Historisch gesehen wurde aufgrund des Drängens der Arbeiterschaft vor über 130 Jahren der gesetzliche Arbeiter-Unfallversicherungsschutz eingeführt, welcher den Zweck verfolgte, die Arbeiterschaft vor den finanziellen Folgen eines Arbeitsunfalles oder einer Berufskrankheit zu schützen.4 Die Grundidee der Unfallversicherung besteht darin, die Beschäftigten vor den Risken des Arbeitsplatzes zu schützen. Bereits vor über hundert Jahren wurde der Schutzbereich auf Wegunfälle ausgedehnt. Auch wenn der Weg von der Wohn- zur Arbeitsstätte nicht vom Arbeitgeber beherrschbar ist, so werden solche Wege von den Beschäftigten mit der Absicht zurückgelegt, der Erwerbstätigkeit nachzukommen. Die Absicht, aus welchem Grund ein Weg zurückgelegt wird, ist dafür entscheidend, ob es sich um einen versicherten Weg handelt.5

Arbeitsunfälle sind Unfälle, die sich im örtlichen, zeitlichen und ursächlichen Zusammenhang mit der die Versicherung begründenden Beschäftigung ereignen.

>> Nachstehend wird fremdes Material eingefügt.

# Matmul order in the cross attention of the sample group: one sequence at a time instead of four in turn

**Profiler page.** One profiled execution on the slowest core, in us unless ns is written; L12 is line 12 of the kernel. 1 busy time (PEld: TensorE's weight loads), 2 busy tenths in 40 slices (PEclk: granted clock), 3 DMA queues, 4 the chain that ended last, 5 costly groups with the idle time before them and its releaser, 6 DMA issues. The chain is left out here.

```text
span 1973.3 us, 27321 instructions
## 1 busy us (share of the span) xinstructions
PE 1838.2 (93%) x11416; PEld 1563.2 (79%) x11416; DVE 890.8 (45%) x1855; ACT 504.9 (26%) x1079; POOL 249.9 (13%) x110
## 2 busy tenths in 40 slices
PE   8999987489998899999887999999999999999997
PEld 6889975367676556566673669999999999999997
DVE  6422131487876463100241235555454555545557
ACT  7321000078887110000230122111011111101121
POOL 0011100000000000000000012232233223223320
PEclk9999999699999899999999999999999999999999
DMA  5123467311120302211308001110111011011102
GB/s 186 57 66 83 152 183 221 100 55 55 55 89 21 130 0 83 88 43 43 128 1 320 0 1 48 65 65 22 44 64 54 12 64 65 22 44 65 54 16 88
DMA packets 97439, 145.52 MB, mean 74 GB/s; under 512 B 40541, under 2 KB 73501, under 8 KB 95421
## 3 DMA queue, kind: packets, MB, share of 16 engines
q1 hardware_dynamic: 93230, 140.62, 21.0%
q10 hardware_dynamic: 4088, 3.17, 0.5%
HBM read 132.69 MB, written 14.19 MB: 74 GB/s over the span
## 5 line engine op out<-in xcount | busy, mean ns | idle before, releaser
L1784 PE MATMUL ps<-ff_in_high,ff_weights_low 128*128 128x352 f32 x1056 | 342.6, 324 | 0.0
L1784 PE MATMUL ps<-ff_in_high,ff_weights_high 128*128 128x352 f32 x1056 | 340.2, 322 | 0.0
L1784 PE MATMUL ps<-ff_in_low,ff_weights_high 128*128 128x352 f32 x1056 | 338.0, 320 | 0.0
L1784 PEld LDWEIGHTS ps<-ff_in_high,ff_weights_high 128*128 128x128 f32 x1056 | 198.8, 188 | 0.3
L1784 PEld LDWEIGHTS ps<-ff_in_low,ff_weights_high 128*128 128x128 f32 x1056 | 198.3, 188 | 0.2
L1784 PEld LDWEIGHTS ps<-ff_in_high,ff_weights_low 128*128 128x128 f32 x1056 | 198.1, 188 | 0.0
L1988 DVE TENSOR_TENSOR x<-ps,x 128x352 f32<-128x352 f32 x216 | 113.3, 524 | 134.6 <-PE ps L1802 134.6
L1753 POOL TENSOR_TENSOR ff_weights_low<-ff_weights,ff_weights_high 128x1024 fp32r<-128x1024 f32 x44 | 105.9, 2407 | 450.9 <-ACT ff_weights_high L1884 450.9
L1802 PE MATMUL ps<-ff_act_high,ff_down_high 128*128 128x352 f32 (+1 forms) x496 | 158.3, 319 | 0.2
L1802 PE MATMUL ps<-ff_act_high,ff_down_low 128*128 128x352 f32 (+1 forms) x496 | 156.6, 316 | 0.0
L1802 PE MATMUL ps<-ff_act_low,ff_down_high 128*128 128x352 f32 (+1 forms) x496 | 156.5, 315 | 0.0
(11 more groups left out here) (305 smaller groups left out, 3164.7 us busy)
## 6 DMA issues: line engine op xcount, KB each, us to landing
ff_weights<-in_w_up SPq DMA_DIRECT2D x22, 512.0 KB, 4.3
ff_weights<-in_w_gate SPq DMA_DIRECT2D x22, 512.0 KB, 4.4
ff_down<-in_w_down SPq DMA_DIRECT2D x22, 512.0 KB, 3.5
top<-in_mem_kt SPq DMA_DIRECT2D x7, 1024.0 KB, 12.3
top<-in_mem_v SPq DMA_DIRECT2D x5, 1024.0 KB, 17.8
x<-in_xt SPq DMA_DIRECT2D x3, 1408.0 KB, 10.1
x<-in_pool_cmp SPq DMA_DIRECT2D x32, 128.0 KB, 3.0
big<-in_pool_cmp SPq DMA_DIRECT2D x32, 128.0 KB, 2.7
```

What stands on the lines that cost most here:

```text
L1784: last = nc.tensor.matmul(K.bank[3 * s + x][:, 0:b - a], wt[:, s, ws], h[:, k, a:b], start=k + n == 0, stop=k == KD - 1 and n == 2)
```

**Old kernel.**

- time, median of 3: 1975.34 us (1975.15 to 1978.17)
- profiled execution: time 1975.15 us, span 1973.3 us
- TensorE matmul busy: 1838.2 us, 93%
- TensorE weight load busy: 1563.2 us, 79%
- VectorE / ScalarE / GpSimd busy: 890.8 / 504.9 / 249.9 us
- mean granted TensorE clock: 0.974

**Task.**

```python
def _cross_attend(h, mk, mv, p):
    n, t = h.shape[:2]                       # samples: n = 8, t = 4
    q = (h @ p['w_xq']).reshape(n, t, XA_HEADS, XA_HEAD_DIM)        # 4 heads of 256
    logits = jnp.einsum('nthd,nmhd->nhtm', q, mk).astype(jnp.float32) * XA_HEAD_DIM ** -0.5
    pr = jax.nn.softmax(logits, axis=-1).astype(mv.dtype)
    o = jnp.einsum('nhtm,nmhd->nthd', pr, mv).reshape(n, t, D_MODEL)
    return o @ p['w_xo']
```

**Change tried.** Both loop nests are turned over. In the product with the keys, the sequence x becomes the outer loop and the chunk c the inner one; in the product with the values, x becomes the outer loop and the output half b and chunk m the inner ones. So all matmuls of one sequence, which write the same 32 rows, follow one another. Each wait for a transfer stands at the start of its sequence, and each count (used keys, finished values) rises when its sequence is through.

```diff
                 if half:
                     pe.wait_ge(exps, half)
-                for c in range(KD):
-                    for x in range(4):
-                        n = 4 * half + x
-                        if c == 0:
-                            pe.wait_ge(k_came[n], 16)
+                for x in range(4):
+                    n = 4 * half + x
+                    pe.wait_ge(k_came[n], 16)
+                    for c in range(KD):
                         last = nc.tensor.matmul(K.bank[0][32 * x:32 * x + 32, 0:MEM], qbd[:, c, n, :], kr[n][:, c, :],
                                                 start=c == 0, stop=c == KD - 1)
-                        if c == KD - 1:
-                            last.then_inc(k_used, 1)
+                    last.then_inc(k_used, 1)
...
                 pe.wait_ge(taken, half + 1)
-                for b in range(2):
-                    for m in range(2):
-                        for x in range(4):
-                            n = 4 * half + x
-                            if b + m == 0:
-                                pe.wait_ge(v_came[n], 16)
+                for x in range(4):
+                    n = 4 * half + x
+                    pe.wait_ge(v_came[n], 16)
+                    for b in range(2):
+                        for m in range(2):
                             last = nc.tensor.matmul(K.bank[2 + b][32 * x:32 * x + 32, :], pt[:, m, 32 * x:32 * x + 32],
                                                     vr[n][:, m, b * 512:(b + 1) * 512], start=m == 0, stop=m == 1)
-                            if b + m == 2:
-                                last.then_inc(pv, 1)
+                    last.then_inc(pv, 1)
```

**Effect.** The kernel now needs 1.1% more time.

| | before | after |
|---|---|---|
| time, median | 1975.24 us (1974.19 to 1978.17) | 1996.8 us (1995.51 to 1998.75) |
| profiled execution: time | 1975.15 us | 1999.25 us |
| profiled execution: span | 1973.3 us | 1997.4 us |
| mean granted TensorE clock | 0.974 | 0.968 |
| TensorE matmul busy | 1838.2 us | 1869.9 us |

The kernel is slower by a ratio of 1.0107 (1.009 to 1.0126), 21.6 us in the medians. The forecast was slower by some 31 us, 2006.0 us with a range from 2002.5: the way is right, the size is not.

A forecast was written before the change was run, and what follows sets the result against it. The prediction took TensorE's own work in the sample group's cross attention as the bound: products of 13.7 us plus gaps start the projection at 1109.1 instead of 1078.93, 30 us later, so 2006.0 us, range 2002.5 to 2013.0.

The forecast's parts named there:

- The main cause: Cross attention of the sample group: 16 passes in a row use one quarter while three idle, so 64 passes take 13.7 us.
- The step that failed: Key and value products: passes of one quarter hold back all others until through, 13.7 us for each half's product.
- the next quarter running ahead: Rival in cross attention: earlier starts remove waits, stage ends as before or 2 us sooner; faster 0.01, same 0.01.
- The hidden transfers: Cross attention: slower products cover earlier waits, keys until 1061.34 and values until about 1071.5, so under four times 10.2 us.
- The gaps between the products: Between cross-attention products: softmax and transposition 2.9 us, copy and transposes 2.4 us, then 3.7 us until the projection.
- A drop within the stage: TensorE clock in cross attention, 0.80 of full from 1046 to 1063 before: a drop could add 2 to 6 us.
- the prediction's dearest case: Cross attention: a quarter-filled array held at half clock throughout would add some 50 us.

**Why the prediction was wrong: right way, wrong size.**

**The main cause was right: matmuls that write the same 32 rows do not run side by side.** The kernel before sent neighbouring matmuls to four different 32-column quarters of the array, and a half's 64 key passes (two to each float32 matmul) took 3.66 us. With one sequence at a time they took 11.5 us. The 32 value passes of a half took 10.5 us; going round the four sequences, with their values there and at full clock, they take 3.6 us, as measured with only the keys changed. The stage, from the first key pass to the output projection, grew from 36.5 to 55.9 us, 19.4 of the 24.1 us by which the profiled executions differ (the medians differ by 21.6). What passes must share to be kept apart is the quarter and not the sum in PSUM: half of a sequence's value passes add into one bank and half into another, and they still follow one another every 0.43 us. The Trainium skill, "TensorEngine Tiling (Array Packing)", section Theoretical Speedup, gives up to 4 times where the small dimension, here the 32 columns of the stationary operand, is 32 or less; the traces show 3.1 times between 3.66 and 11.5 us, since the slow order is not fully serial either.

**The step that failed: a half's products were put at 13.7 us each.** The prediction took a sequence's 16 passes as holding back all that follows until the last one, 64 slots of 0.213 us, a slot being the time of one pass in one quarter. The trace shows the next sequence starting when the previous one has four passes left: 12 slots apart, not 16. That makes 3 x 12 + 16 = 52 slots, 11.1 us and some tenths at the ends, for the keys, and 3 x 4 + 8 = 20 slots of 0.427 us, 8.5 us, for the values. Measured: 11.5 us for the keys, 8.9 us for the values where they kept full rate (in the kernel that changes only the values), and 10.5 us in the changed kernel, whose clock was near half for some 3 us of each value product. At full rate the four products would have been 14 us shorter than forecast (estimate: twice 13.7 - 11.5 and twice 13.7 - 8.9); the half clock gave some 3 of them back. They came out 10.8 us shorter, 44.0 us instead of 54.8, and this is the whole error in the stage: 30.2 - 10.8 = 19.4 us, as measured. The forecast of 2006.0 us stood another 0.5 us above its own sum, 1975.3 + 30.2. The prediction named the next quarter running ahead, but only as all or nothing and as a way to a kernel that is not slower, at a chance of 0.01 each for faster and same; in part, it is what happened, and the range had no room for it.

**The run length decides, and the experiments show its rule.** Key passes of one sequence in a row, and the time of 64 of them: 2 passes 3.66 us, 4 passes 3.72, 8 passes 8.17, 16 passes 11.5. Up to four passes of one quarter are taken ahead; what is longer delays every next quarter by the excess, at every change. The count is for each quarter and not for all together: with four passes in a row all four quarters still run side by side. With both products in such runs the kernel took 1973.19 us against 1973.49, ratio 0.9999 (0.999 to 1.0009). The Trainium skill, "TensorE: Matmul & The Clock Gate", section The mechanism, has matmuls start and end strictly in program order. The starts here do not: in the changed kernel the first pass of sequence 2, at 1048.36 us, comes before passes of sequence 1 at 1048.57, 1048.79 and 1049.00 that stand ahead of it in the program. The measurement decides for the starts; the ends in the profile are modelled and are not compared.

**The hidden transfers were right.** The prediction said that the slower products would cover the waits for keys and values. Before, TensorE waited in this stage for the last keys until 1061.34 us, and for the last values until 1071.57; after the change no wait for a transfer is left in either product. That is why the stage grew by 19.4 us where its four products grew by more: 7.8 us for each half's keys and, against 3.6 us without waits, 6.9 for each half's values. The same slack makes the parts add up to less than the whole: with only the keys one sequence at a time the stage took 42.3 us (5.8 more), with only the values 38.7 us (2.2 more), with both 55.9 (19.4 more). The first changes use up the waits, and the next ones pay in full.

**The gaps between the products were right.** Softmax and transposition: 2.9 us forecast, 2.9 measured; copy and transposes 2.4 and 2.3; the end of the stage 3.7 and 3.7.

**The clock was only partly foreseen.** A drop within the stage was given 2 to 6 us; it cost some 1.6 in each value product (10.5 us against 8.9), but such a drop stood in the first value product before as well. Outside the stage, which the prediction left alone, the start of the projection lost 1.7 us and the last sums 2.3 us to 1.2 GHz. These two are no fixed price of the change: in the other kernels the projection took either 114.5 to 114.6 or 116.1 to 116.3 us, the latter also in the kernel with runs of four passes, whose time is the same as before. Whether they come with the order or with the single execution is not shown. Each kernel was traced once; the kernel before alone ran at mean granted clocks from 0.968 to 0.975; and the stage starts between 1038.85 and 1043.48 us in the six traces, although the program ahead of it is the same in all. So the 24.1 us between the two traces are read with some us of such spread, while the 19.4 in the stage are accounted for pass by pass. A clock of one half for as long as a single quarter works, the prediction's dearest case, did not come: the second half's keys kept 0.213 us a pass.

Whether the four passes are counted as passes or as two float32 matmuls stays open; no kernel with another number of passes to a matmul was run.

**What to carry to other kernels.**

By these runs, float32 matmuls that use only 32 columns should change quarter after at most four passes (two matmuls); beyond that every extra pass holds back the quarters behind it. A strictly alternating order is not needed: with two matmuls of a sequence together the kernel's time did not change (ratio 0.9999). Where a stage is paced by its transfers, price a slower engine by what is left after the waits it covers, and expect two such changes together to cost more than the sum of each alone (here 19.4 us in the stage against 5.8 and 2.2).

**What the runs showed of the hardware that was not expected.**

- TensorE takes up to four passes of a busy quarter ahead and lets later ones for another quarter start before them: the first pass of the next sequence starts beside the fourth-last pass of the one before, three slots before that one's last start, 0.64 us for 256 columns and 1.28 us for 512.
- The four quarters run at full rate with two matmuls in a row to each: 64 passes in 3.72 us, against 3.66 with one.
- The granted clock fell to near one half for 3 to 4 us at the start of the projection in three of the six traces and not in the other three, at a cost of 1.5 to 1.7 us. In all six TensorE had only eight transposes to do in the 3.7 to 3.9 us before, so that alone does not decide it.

Aber nicht jeder Unfall, der sich während der Arbeitszeit ereignet, wird schon „automatisch“ als Arbeitsunfall anerkannt. Um den Schutzbereich der Unfallversicherung zu erfüllen, muss geprüft werden, ob überhaupt ein Unfall vorliegt. Der Begriff „Unfall“ ist gesetzlich nicht definiert. Von einem Unfall im Sinne der Unfallversicherung spricht man dann, wenn eine Einwirkung von außen, eine außergewöhnliche Belastung vorliegt, also ein Ereignis eintritt, welches einerseits zeitlich begrenzt ist und andererseits zu einer Körperschädigung geführt hat. Am Unfalltag befand sich der Bedienstete im Arbeitszimmer im ersten Stock seines Wohnhauses. Als es an der Haustür läutete, begab er sich ins Erdgeschoß und öffnete die Tür. In diesem Moment klingelte sein Diensthandy, welches sich in seinem Büro im ersten Stock befand. Er lief die Treppe hinauf, um das Gespräch entgegenzunehmen. Auf der obersten Stufe trat er mit dem linken Fuß ins Leere und verletzte sich dabei. Der Bedienstete machte die Verletzung bei der BVAEB als Dienstunfall geltend. Die Versicherungsanstalt ordnete jedoch den Unfall dem privaten Bereich zu, weil er sich im überwiegend privat genutzten Teil des Gebäudes ereignet habe. Mit dieser Begründung lehnten sie die Anerkennung als Dienstunfall mit Bescheid ab.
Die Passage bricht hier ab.